### YOUR INSTRUCTIONS
Where the records below show a line containing "Steps and rivals", start copying; end with the line containing "- a clock gain", and copy it too.

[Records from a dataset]
>>>>>

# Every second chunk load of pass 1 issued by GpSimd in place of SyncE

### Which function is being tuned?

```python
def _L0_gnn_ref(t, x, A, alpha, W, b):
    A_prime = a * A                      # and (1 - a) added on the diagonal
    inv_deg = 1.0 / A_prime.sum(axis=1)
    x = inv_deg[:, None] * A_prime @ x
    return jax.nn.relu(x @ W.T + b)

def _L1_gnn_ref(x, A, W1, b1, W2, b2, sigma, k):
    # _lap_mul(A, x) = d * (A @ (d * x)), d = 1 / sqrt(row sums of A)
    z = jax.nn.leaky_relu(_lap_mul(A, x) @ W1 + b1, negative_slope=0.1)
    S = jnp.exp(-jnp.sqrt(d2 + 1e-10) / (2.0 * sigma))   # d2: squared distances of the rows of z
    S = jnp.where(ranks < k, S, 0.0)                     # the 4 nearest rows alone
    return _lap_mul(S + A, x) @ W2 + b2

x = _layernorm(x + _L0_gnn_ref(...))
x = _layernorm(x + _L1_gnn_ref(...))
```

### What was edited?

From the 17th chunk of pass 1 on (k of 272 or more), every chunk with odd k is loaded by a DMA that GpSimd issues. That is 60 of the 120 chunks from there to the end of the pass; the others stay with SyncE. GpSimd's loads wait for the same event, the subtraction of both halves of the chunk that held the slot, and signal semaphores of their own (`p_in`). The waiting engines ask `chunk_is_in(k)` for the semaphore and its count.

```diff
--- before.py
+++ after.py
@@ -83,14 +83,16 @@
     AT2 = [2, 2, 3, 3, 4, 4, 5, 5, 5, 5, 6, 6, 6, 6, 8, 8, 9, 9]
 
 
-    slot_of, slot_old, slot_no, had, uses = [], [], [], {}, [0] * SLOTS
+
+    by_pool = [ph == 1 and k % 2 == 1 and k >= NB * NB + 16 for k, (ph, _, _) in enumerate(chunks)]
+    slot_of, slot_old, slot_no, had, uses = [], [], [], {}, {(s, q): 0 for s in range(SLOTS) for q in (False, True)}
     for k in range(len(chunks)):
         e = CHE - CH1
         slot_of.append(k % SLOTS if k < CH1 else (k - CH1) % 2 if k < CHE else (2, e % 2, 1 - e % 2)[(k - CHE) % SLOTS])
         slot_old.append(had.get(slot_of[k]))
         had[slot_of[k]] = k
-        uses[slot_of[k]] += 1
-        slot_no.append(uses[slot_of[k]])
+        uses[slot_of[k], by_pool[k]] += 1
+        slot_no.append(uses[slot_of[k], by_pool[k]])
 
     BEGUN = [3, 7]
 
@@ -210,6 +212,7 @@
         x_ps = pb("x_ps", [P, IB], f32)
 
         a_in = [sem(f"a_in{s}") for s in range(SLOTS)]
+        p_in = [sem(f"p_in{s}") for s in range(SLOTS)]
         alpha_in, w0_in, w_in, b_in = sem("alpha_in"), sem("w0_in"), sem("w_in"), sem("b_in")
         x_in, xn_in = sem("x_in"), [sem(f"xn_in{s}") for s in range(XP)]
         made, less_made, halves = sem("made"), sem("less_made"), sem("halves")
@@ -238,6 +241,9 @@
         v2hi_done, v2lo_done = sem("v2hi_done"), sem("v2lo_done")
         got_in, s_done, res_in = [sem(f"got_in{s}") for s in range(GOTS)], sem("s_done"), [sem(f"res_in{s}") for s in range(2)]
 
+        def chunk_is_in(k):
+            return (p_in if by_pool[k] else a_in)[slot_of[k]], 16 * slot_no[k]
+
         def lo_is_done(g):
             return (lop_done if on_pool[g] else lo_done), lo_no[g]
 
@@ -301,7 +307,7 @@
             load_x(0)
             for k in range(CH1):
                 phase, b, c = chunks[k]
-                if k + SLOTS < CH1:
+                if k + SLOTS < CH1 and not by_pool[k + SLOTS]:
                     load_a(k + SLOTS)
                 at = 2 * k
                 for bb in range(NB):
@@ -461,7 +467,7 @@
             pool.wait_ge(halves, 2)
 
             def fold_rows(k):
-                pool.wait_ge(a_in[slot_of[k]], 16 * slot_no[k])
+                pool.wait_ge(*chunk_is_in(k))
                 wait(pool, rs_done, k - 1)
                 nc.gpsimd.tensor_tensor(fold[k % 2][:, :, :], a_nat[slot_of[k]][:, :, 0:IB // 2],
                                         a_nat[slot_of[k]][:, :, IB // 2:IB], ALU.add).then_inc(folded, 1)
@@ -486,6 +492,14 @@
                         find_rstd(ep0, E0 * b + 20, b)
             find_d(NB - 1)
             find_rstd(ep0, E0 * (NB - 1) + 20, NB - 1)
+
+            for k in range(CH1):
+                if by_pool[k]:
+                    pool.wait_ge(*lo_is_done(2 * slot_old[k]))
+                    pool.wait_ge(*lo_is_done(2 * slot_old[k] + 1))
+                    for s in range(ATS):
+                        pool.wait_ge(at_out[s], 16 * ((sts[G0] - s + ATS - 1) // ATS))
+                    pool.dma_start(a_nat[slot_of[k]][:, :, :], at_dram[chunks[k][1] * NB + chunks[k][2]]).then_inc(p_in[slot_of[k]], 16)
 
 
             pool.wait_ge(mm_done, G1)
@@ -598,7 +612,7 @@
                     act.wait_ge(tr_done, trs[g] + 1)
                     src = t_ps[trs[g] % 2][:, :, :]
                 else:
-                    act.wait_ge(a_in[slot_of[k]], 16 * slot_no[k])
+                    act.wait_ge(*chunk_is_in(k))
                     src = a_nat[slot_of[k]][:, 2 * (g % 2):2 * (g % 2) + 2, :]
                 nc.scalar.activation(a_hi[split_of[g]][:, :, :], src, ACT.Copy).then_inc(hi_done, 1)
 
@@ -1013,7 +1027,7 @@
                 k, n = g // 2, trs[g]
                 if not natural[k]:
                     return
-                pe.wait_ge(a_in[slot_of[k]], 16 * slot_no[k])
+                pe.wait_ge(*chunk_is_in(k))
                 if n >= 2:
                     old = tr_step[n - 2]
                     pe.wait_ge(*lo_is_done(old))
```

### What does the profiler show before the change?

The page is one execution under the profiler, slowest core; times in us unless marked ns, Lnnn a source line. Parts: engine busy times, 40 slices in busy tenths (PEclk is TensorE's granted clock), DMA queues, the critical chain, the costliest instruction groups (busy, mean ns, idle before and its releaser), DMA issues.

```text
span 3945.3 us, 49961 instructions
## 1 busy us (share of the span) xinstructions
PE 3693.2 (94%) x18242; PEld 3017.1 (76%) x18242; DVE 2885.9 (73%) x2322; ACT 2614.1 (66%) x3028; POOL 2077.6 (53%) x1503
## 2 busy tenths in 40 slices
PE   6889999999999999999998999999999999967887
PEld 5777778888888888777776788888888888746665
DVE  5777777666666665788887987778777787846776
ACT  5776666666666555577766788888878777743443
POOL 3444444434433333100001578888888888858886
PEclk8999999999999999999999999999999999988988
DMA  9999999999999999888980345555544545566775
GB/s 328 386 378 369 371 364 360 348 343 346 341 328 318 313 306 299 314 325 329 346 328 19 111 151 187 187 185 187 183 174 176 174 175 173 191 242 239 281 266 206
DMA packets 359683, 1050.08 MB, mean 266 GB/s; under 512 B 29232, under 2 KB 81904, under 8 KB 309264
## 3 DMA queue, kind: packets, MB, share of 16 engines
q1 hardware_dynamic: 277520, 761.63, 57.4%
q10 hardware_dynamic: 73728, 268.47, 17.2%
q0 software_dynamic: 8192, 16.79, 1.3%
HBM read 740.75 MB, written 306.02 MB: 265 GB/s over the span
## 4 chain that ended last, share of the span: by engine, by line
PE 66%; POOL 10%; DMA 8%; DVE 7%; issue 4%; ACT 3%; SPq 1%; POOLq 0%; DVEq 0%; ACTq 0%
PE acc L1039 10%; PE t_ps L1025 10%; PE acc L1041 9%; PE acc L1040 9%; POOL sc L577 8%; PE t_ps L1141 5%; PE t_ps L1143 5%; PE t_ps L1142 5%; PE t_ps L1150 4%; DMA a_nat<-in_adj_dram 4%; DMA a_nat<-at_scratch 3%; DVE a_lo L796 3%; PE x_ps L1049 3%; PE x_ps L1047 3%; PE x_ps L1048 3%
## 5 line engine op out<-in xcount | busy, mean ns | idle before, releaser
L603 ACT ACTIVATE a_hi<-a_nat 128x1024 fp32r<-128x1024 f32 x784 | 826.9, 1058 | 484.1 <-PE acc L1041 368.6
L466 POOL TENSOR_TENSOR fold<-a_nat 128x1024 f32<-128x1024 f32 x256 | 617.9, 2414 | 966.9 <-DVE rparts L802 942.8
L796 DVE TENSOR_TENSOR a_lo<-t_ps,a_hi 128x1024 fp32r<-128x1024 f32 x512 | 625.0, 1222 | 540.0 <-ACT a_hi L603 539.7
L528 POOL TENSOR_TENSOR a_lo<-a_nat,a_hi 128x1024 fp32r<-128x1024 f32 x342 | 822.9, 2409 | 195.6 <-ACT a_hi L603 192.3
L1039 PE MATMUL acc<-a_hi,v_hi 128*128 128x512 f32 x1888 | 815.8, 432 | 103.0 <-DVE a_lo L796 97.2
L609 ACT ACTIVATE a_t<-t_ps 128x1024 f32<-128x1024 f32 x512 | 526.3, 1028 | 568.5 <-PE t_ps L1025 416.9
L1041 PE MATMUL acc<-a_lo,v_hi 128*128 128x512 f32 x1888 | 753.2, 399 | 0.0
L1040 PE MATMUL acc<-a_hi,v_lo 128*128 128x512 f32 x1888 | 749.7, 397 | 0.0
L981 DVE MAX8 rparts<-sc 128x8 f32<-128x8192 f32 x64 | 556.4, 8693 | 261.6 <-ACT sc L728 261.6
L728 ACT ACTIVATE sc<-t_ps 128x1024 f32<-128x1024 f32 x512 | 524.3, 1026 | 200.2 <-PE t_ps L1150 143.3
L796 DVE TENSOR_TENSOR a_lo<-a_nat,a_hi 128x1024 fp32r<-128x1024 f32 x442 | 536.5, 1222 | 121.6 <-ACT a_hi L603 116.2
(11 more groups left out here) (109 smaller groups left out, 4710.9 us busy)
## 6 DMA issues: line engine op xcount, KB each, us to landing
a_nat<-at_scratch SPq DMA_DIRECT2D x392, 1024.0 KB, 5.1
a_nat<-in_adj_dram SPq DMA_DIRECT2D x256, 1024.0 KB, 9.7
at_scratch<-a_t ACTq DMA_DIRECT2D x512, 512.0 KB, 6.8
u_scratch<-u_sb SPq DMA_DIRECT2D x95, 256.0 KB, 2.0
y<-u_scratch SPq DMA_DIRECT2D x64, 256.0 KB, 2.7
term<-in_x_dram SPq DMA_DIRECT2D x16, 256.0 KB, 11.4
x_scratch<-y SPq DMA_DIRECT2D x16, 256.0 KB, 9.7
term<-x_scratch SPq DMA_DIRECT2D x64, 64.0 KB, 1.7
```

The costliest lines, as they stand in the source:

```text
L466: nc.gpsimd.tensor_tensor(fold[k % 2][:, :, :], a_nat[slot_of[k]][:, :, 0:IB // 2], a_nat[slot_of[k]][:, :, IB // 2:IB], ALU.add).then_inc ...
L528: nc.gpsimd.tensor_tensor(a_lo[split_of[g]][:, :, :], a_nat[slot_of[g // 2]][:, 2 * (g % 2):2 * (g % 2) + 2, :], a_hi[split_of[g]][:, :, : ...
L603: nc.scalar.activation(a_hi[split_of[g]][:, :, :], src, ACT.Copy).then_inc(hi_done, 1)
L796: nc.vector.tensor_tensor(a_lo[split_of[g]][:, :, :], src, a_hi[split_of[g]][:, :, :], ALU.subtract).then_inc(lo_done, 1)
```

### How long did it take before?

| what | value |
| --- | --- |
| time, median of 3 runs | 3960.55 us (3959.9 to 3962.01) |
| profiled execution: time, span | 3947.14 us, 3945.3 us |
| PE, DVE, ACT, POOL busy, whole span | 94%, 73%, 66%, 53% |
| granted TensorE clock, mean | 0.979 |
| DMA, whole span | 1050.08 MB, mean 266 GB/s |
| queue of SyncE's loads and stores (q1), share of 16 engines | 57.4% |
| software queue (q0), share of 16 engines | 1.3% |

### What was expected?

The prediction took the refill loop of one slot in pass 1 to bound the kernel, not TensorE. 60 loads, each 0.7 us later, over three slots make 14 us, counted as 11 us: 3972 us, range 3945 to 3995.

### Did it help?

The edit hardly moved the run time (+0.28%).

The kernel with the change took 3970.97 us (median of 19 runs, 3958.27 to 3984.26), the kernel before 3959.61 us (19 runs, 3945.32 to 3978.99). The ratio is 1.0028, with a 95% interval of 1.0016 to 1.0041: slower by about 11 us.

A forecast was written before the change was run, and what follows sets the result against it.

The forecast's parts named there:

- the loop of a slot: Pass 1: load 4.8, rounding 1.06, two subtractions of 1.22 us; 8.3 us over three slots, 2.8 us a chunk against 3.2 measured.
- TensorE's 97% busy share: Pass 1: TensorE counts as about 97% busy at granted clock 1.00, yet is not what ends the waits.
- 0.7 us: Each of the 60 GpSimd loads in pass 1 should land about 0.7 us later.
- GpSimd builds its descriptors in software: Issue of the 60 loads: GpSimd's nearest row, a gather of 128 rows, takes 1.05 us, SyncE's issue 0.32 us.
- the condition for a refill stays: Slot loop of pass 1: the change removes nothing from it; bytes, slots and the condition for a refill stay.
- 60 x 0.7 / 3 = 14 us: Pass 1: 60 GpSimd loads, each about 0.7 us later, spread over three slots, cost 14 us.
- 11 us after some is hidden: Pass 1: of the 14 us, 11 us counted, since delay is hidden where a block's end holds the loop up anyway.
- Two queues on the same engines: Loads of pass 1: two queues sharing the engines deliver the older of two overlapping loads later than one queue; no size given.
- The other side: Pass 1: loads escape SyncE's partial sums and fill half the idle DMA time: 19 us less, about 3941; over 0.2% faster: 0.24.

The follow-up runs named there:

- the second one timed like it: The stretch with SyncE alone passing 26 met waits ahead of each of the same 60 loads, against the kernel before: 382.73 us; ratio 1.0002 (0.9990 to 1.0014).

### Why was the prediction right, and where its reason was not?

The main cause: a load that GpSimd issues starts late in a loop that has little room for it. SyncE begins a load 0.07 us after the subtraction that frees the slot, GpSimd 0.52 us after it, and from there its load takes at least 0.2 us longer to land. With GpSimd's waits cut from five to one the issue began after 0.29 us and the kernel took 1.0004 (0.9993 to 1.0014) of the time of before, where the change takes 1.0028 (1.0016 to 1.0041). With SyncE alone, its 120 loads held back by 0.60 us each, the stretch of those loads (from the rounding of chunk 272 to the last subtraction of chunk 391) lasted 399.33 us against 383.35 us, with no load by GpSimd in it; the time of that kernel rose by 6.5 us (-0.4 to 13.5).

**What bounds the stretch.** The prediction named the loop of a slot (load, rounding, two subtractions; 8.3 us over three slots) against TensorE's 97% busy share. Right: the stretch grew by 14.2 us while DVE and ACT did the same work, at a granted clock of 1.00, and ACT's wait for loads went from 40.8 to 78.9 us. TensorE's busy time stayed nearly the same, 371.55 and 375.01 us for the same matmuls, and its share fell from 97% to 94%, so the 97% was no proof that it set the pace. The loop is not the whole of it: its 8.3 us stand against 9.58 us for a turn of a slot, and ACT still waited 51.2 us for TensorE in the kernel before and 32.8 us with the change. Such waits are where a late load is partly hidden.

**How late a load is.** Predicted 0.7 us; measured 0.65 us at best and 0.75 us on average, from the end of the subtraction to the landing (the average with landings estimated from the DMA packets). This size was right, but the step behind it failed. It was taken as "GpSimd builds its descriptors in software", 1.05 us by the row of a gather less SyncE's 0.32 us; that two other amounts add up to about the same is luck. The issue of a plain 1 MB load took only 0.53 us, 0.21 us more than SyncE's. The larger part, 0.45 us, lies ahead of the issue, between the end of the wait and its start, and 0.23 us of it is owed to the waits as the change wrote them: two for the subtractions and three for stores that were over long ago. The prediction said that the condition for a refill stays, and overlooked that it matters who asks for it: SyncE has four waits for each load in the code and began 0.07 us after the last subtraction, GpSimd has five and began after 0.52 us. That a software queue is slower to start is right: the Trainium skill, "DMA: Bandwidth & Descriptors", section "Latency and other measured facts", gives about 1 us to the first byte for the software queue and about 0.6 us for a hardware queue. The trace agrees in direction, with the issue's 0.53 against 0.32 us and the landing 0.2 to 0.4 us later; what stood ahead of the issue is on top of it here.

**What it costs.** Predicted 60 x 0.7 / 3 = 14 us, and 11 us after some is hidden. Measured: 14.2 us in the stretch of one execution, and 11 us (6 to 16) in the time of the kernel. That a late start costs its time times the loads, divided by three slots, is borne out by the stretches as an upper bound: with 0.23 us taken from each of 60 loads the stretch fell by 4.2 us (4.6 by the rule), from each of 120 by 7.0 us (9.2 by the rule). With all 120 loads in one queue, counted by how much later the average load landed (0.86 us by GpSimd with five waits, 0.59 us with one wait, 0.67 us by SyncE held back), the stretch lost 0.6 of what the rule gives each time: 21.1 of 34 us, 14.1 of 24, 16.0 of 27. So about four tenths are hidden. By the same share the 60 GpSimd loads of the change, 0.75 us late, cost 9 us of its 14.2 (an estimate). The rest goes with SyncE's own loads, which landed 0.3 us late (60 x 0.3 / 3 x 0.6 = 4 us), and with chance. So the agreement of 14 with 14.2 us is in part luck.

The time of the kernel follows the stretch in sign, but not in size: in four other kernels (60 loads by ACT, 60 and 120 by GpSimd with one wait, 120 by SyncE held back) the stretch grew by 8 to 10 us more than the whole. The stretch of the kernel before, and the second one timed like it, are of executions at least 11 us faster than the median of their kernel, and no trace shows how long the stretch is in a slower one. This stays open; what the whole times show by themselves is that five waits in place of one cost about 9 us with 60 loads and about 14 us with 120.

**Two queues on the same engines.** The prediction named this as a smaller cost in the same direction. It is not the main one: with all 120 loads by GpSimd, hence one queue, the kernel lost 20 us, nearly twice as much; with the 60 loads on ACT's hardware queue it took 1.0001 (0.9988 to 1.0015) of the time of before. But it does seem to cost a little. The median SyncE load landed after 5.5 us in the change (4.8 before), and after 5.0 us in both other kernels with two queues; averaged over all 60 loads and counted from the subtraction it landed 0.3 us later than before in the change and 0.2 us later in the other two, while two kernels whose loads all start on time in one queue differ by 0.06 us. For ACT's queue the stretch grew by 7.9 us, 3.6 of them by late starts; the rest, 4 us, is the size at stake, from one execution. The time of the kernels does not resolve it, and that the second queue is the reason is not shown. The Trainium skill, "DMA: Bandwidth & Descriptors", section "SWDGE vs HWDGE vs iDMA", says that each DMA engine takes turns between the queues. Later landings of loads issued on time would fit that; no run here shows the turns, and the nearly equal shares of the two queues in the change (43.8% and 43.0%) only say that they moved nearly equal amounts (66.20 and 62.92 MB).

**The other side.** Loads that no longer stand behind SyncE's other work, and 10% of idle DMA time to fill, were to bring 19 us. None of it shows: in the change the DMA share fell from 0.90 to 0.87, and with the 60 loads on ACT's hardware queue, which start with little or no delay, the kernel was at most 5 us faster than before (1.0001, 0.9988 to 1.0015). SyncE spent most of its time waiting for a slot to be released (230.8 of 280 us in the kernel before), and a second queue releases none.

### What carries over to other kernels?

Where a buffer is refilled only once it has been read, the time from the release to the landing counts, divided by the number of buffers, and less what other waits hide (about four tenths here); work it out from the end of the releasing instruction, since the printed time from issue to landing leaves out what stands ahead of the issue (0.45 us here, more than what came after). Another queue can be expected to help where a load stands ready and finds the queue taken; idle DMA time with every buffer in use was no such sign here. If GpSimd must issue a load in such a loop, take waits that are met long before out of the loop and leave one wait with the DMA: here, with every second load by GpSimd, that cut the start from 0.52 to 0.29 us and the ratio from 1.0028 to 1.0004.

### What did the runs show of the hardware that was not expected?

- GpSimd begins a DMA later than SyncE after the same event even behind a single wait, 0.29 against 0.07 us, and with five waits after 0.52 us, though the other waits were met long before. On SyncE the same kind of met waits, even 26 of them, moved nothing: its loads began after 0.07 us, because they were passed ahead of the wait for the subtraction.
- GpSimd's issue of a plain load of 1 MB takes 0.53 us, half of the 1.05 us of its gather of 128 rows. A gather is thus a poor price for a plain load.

<<<<<
>>>>>

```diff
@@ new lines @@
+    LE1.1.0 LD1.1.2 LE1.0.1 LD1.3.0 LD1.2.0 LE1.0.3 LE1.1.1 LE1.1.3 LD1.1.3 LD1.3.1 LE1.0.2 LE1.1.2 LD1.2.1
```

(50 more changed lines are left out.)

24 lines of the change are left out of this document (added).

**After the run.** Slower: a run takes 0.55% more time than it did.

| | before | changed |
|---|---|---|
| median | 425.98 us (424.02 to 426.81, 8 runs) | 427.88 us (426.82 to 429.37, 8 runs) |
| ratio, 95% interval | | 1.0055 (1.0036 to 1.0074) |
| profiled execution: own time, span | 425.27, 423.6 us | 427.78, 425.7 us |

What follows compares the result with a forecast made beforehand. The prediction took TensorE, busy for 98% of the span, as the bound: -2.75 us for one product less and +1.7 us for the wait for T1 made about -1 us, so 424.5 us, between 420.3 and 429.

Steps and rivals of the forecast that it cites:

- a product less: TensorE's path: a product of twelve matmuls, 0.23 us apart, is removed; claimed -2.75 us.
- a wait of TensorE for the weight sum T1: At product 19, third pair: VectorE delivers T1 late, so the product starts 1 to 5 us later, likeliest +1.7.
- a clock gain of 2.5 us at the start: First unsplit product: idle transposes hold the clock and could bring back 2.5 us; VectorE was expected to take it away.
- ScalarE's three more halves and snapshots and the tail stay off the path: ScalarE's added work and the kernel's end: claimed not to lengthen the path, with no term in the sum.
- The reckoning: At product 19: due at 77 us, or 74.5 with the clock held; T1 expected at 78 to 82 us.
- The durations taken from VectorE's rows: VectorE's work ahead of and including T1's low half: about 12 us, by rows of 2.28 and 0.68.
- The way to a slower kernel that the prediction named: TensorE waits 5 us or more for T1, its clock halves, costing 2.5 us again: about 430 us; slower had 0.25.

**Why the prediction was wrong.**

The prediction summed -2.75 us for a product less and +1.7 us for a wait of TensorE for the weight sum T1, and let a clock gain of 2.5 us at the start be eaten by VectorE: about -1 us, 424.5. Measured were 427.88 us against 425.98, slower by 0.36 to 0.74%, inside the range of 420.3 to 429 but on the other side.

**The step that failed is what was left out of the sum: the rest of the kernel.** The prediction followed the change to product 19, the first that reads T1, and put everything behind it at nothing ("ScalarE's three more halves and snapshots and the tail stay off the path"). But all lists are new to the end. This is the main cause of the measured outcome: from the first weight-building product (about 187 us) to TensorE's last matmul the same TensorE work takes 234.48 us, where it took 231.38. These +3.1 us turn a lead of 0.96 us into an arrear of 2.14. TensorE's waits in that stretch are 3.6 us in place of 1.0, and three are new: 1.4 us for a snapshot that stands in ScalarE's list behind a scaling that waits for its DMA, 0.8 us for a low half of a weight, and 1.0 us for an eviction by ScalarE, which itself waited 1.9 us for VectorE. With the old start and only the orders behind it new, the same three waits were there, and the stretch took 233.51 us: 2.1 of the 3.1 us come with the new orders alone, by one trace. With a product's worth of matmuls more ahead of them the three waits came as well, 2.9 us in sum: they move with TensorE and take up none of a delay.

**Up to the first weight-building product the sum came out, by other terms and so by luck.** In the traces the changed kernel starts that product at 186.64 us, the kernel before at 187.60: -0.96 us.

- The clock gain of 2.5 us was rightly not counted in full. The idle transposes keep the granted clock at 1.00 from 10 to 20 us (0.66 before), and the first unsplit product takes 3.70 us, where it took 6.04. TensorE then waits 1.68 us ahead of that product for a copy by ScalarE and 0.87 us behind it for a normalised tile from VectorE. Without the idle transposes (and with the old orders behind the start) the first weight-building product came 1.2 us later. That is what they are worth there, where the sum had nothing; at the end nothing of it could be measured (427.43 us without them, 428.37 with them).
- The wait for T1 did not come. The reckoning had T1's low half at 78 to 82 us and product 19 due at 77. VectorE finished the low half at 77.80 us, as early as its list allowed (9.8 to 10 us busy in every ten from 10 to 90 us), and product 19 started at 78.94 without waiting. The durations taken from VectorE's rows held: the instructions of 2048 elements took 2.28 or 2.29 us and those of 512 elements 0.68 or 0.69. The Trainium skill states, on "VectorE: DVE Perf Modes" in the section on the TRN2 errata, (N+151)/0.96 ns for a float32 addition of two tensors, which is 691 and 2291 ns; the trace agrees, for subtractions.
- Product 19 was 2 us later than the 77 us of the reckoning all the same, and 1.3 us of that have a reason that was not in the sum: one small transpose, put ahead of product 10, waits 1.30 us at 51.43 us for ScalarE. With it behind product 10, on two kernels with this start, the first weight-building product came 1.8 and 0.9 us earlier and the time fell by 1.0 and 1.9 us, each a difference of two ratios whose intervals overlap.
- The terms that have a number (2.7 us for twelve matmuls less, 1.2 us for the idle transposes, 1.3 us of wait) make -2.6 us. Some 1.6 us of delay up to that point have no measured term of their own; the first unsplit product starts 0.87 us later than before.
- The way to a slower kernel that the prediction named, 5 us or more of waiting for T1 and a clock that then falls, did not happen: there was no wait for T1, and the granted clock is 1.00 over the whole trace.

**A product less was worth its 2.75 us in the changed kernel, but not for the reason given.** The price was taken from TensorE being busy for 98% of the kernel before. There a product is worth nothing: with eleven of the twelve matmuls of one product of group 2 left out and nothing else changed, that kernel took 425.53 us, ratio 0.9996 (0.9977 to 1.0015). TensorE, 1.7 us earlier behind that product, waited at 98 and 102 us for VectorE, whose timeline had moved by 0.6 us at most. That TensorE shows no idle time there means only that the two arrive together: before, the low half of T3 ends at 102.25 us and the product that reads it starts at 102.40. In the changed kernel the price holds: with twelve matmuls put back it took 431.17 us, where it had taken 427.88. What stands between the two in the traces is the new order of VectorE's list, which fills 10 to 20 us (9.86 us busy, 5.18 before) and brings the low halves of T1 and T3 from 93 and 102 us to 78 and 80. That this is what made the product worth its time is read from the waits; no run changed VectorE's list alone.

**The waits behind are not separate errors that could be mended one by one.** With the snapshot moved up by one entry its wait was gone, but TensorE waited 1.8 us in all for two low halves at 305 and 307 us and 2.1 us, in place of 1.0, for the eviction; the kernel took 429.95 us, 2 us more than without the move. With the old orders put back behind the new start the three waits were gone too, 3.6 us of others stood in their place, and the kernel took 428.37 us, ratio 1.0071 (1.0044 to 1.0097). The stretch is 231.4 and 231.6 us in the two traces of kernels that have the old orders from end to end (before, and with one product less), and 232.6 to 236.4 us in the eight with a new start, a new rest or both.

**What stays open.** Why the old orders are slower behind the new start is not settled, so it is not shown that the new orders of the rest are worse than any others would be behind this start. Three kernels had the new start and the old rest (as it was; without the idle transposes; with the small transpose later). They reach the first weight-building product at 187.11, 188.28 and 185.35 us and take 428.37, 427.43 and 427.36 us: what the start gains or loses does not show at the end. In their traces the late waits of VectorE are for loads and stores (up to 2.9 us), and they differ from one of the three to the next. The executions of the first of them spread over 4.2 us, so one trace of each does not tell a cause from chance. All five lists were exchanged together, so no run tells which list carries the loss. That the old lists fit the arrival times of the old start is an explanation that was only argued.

<<<<<

### WRITTEN ANSWER
Steps and rivals of the forecast that it cites:

- a product less: TensorE's path: a product of twelve matmuls, 0.23 us apart, is removed; claimed -2.75 us.
- a wait of TensorE for the weight sum T1: At product 19, third pair: VectorE delivers T1 late, so the product starts 1 to 5 us later, likeliest +1.7.
- a clock gain of 2.5 us at the start: First unsplit product: idle transposes hold the clock and could bring back 2.5 us; VectorE was expected to take it away.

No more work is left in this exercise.